Failure to Perform Hand Hygiene and Change Gloves Between Perineal and Other Care Tasks
Penalty
Summary
Surveyors identified a failure to follow the facility’s infection control policy for hand hygiene and glove use during care for Resident 6. On 04/15/26 at 10:21 AM, the resident was observed resting in bed when a licensed nurse and a CNA donned gowns, N95 masks, and gloves before entering the room to assess a wound on the resident’s buttocks and provide catheter care. The resident was uncovered and noted to have no incontinent brief on. The CNA separated the resident’s buttocks and identified an open area approximately 0.3 cm long by 0.2 cm wide, then performed catheter care by cleansing the tubing from the insertion site down with a wet soapy washcloth followed by a dry washcloth. After this care, the licensed nurse assisted in repositioning the resident and, without changing gloves or performing hand hygiene, separated the resident’s labia, then used the same soiled gloves to pull down the resident’s front blouse, place hands on the cloth bed pad to help pull the resident up in bed, pull the sheet and blanket over the resident, place the bed control in the resident’s hand, and adjust the head of the bed.
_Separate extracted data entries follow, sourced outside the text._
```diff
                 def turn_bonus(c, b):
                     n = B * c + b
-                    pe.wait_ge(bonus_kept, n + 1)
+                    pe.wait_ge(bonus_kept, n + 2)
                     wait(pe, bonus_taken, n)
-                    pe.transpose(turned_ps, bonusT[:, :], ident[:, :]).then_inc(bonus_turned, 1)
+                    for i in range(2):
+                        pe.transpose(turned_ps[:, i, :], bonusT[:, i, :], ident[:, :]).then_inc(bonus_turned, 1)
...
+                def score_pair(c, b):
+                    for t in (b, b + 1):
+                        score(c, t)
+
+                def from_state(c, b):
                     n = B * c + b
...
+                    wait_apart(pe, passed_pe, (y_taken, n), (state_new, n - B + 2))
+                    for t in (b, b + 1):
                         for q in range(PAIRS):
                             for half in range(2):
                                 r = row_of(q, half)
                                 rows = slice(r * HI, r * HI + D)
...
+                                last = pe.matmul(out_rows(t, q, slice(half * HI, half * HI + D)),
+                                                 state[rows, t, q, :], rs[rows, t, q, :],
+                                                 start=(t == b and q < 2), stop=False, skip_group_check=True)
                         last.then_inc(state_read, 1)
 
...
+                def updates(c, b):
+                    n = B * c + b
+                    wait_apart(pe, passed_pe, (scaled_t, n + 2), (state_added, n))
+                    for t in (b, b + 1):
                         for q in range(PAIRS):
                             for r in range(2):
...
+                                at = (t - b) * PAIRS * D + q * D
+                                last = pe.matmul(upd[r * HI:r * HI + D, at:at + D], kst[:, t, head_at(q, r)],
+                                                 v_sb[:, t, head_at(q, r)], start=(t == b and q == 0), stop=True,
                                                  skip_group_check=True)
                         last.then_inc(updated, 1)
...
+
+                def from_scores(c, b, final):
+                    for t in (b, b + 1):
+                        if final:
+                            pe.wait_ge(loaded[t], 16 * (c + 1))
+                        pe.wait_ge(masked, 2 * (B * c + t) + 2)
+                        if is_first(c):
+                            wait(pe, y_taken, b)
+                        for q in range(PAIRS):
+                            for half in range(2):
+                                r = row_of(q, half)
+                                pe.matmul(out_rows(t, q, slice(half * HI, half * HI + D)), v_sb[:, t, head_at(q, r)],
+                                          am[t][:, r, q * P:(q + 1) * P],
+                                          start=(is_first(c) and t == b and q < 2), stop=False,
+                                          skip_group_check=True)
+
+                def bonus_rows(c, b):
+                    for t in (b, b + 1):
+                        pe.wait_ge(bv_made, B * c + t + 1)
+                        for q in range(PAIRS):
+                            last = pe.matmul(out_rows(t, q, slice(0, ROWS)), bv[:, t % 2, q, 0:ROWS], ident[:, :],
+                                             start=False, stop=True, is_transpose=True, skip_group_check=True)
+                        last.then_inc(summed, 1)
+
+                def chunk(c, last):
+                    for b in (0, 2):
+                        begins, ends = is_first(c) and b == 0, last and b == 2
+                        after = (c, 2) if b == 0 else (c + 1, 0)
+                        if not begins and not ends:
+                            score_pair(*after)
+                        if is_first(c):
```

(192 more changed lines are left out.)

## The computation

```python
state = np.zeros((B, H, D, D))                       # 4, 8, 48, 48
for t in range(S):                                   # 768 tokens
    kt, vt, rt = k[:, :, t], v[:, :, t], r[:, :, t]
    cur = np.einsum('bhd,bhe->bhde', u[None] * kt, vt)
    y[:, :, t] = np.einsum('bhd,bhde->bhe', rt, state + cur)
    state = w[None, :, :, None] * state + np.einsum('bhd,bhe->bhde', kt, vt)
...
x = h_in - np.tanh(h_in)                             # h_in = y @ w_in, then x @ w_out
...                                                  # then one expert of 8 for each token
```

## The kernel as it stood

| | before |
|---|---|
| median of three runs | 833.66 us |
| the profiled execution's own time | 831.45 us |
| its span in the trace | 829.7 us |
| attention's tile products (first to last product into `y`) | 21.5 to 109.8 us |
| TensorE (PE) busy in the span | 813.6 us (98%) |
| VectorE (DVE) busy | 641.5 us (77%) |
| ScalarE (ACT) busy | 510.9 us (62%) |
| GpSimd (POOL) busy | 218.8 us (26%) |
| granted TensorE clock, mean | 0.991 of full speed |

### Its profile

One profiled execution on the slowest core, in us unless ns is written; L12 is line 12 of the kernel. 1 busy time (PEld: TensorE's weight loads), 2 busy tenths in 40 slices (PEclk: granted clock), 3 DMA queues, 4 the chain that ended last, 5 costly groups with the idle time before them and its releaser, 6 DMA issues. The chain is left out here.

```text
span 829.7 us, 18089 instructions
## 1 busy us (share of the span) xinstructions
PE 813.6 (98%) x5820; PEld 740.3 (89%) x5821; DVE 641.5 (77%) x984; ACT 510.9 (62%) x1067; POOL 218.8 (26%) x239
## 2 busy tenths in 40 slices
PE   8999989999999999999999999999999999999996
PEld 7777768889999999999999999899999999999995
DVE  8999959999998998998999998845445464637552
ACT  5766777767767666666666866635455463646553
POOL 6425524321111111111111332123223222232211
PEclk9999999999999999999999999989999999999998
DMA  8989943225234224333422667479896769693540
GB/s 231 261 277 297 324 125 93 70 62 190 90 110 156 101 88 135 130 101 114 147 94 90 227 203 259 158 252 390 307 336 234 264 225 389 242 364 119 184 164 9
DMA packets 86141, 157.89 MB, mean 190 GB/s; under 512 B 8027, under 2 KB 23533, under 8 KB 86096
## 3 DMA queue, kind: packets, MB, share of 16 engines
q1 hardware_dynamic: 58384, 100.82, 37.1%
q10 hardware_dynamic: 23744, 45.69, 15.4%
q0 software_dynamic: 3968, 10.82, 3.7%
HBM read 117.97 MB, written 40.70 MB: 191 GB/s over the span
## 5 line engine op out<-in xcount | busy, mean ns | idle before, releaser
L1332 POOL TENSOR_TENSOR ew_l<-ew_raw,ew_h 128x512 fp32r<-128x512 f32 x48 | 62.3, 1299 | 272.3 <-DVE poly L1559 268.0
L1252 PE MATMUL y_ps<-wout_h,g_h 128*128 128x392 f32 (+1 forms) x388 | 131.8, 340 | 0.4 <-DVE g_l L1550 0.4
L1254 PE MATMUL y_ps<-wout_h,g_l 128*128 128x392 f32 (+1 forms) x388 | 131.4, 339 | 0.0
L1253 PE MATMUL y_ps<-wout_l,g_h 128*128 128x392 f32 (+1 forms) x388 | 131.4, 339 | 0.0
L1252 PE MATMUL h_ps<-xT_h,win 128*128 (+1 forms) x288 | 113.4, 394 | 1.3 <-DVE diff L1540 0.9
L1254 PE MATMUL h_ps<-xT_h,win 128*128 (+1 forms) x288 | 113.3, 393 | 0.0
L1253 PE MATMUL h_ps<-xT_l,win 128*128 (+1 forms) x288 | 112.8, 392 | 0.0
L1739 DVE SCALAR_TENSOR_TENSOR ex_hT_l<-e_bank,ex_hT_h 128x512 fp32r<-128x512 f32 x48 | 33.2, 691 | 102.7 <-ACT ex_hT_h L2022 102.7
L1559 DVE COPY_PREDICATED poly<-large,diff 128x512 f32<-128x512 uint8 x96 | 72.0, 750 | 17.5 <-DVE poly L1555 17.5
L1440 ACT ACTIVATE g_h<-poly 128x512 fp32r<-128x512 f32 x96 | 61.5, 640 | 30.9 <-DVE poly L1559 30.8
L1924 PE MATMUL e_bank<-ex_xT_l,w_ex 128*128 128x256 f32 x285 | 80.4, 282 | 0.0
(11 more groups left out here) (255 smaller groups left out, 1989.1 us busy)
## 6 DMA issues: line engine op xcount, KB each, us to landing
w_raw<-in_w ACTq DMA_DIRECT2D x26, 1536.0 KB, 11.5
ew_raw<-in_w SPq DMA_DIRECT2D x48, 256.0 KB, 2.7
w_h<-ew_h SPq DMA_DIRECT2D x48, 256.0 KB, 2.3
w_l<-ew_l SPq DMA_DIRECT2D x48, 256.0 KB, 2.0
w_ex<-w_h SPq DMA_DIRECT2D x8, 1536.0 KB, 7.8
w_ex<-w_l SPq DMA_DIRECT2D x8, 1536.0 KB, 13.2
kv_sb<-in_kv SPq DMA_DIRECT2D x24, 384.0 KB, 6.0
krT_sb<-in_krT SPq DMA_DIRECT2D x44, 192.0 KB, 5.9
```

The nurse then removed and discarded the gloves, gown, and mask in a trash can. The nurse confirmed she had not changed gloves after assessing the resident’s labia and acknowledged she should have. The facility’s Infection Control Policy, revised 01/19/26, directed staff to remove soiled gloves, wash hands, and change gloves after contact with infectious material and before leaving the resident’s environment, and to wash hands immediately with antimicrobial soap. An administrative nurse stated she would expect staff to change gloves and wash hands when providing care, especially when moving from dirty to clean tasks.